In Bezug auf die Situation im Bund stellte Zangerl fest: „Die künftige Bundesregierung und das neue Parlament haben ein großes Bündel an Aufgaben zu bewältigen: Bei Pension, Krankenversicherung, Pflegegeld, Kindergeld muss endlich Sicherheit hergestellt werden. Es handelt sich hier um keine Almosen und Beihilfen, sondern das sind solidarische Beiträge, die wir alle erarbeitet haben. Wir bekennen uns zur sozialen Marktwirtschaft und zum solidarischen Versicherungsprinzip bei Karenz, Kindergeld, Pension, Mindestsicherung und Krankenversicherung. Es handelt sich um wichtige und jahrzehntelang bewährte soziale Netze, die die Menschen in unserem Land in Zeiten von Umbrüchen oder schwierigen Lebenslagen helfen. Unser Sozialsystem ist sicher, aber es muss dafür gesorgt werden, dass alle ihren gerechten Beitrag leisten. Die Arbeitnehmer leisten ihren Beitrag zum Funktionieren des Staates.“

Zur Aufgabe der Kammer stellte der AK Präsident fest: „Die Arbeiterkammer als größte Standes- und Interessenvertretung beschäftigt sich ausnahmslos mit dem Alltag der Arbeitnehmerinnen und Arbeitnehmer.
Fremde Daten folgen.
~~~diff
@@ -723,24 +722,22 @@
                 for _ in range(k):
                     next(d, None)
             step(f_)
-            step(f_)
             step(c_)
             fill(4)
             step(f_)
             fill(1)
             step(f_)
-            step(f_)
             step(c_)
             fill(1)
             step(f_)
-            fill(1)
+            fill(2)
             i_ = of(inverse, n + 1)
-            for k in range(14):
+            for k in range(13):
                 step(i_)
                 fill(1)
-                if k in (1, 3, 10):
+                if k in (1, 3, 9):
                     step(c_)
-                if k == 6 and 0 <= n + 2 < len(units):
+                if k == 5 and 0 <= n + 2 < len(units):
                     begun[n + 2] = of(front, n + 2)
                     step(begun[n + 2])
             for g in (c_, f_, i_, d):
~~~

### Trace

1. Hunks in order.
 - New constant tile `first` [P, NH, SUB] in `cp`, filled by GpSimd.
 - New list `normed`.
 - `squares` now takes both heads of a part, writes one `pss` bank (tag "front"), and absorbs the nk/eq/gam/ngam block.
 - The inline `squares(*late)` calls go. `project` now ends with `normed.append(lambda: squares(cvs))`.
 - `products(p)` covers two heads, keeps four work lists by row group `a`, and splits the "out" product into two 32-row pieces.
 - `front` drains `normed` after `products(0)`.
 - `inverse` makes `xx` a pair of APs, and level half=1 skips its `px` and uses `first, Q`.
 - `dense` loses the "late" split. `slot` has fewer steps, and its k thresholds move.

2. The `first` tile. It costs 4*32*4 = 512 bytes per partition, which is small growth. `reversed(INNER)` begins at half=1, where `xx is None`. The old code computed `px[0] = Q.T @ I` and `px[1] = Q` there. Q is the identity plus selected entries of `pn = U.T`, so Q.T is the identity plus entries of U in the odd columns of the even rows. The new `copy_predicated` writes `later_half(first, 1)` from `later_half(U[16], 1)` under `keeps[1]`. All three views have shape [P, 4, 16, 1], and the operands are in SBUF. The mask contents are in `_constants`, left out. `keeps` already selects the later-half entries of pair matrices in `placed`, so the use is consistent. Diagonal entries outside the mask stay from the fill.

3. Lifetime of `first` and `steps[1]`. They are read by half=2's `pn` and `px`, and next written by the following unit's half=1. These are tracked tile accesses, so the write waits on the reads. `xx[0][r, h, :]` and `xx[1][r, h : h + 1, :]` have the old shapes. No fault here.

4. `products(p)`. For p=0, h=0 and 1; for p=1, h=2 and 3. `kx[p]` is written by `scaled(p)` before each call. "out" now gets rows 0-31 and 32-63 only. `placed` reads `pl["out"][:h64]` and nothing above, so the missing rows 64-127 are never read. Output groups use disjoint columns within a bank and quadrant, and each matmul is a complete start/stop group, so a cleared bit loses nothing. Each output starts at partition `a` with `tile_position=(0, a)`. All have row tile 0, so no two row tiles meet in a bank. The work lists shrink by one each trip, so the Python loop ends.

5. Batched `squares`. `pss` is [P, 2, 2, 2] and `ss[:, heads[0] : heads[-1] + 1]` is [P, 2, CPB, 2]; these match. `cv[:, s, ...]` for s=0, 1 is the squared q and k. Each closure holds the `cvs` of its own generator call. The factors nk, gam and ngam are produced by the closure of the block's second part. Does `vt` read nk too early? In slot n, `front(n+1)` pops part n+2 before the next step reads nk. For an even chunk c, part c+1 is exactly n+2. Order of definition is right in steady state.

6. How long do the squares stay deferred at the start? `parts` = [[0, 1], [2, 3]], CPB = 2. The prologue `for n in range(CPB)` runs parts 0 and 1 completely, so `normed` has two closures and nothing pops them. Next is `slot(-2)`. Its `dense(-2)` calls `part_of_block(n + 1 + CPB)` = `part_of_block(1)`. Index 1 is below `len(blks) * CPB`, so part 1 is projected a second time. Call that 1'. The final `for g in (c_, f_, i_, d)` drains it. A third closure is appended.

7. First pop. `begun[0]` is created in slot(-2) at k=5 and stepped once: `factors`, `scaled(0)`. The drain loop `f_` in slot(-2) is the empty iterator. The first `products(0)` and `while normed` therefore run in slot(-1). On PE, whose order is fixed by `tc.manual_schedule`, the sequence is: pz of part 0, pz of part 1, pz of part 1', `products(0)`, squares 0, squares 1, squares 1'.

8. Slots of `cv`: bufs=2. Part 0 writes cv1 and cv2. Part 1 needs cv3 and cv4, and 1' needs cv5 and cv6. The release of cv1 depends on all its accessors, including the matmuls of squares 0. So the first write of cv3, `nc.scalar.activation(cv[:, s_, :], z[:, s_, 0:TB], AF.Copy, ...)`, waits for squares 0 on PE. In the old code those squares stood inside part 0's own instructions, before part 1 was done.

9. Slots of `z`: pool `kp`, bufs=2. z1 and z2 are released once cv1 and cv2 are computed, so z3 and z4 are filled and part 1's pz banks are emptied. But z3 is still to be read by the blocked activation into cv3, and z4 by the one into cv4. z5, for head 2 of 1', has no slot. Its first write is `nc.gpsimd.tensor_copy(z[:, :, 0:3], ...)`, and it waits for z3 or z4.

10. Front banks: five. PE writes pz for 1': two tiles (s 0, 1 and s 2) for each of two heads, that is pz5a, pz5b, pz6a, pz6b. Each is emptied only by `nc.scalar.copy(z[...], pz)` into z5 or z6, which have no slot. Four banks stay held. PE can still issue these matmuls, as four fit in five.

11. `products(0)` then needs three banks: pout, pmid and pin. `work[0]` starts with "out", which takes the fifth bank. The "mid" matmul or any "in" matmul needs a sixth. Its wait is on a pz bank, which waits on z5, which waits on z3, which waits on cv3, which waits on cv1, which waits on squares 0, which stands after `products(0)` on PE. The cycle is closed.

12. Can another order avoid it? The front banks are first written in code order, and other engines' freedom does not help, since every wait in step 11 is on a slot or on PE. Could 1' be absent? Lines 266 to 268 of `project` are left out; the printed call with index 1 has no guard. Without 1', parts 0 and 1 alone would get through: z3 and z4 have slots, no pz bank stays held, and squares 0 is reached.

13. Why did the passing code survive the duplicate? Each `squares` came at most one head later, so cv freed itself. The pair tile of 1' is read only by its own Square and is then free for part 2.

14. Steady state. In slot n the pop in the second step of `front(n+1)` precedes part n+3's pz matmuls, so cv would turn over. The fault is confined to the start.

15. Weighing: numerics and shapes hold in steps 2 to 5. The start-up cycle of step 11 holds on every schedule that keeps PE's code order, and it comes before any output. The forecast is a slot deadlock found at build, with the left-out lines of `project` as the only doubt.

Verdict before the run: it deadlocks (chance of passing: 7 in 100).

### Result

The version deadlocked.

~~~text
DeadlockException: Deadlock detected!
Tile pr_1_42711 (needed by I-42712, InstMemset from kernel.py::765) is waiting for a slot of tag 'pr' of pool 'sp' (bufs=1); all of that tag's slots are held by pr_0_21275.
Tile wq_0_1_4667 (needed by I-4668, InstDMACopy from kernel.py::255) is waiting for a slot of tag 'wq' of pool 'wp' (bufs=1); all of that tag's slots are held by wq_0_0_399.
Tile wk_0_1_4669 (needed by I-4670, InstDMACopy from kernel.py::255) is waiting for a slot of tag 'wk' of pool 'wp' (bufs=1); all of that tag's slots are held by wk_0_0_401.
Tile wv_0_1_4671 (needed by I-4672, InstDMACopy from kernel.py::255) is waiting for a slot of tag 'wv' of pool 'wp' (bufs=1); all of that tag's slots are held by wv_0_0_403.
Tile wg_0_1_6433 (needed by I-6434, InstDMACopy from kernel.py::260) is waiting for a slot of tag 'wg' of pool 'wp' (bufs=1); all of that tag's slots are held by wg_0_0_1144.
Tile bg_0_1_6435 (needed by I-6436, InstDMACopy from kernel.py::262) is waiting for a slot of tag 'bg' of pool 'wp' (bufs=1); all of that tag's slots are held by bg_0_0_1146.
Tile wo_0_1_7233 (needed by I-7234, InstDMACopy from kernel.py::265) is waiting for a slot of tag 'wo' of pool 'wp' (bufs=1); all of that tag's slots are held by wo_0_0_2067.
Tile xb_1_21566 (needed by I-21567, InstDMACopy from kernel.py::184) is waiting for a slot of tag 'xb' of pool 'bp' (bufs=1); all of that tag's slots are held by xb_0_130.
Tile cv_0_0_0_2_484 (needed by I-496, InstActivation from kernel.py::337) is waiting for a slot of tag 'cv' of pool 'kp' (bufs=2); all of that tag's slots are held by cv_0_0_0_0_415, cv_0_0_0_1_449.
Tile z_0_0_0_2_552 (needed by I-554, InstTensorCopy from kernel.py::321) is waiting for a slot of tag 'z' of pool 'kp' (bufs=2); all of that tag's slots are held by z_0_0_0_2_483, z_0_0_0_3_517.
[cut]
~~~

Und zwar mit dem Alltag jener Menschen, die ihr Geld weder durch Spekulation noch durch hohe Erbschaften verdient haben oder die vermögend auf die Welt gekommen sind. Die AK kümmert sich um diejenigen hunderttausenden Tiroler Arbeitnehmerinnen und Arbeitnehmer, die jeden Tag hart für ihr Geld arbeiten müssen. Und unter eben dieser arbeitenden Bevölkerung ist die Stimmung nicht allzu gut. Das darf nicht verwundern, wenn das Leben immer teurer wird, die Realeinkommen bestenfalls stagnieren und manche Teile der Wirtschaft und Industrie die Beschäftigten als reinen Kostenfaktor sehen. Das muss ein Ende haben, denn ohne Arbeitnehmer funktioniert kein Unternehmen! Es braucht gerechte Löhne, bessere Arbeitsbedingungen und ein Miteinander auf Augenhöhe. Die Wertschätzung unserer Arbeitnehmer für die Allgemeinheit ist deshalb viel wichtiger, als die Wertschöpfung, von der nur wenige profitieren.“

Zangerl: „Es kann der Politik nicht egal sein, dass immer weniger Arbeitnehmer mit ihrem Einkommen ein Auskommen finden. Und das ist noch nicht einmal das ganze Problem, vor dem viele Menschen stehen. Es geht bei den Tiroler Familien aber auch immer mehr um die Frage: Hast du das Glück, in einer Gemeinnützigen oder in einer Wohnung unbefristet und mit einem moderaten Mietpreis zu leben, oder gehörst du zu jenen, die alle drei Jahre die Unterkunft wechseln müssen und der Spekulation des angeblich freien Wohnungsmarktes ausgesetzt sind.“ Das ist schreiendes soziales Unrecht, dem unzählige Arbeitnehmer-Familien im Großraum Innsbruck ausgesetzt sind. Die Politik schaut zu, wie beim Thema Wohnen die größten sozialen Unterschiede entstehen. Wenn dieses Problem nicht endlich angegangen wird, wird die Frage des Wohnens mittel- und langfristig zur Standortfrage in Tirol.“

„Die AK fordert seit langem, dass pro Jahr mindestens 1.000 bis 2.000 Wohnungen im gemeinnützigen Bereich zu bauen sind. Und zwar für Tirols Arbeitnehmer-Familien, die nicht mit dem silbernen Löffel im Mund auf die Welt gekommen sind“, sagte der AK Präsident.

„Da nützen auch alle Kollektivvertragserhöhungen oder von AK und ÖGB initiierte Lohnsteuer-Senkungen oder die lang geforderte Abschaffung der kalten Progression nur wenig, wenn die Wohnkosten pro Jahr in Tirol um 10 Prozent und mehr steigen!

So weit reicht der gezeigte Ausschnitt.